- Bohortha Location within Cornwall
- OS grid reference: SW8632
- Civil parish: Gerrans;
- Shire county: Cornwall;
- Region: South West;
- Country: England
- Sovereign state: United Kingdom
- Post town: Truro
- Postcode district: TR2
- Police: Devon and Cornwall
- Fire: Cornwall
- Ambulance: South Western

= Bohortha =

Village in Cornwall, England

Bohortha (Buorthow) is a coastal village in south Cornwall, England, United Kingdom. It is situated on the east side of the Roseland Peninsula two miles south of Portscatho. It is in the civil parish of Gerrans.

Bohortha lies within the Cornwall Area of Outstanding Natural Beauty (AONB).

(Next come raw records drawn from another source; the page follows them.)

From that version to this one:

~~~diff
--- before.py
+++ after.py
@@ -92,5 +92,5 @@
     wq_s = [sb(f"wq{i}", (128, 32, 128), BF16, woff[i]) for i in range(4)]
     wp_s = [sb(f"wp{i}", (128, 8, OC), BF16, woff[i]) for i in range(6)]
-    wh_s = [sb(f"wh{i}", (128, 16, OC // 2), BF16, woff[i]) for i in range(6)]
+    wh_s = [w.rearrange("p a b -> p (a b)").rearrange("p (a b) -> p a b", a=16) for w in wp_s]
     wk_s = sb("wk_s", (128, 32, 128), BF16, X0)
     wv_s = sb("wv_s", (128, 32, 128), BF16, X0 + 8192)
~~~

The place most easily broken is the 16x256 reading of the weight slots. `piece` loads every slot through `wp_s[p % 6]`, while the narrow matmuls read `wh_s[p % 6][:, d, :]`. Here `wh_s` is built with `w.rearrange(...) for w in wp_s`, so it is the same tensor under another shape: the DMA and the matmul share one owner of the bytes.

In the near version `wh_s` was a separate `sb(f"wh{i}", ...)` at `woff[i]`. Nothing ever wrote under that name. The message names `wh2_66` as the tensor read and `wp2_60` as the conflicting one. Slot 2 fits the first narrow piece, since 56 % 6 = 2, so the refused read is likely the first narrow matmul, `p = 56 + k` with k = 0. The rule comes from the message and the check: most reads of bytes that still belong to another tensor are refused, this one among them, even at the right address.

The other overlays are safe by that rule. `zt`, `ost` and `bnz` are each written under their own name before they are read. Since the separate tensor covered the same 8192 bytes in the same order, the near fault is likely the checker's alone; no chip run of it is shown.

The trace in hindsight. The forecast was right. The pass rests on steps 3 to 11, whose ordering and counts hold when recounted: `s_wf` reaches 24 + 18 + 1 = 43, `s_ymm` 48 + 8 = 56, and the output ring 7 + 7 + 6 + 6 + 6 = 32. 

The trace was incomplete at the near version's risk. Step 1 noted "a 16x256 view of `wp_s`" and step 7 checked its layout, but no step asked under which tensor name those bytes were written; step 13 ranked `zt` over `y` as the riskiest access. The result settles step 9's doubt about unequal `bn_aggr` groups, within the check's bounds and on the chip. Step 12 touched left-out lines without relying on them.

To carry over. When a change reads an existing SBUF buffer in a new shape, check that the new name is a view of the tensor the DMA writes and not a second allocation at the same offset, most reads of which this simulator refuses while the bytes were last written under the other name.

The name of the village comes from the Cornish language word buorthow which means "cattle yards".

==History==
It was formerly known as "St. Anthony" village but has become known as Bohortha after one of the farmsteads that existed there up until the 1970s, the others being Manor Farm and Bohurrow Farm, both of which, as Bohortha, are represented by farmhouses within the village. All 3 plus Porth Farm near Towan Beach and Place Barton above the nearby Place Manor are now combined and farmed as one.

There once existed an alehouse or hotel named "The Pig & Whistle" some centuries ago. "The Old School House" down the road was the primary school for the children in & around St. Anthony's Head up until the first few decades of the 20th century.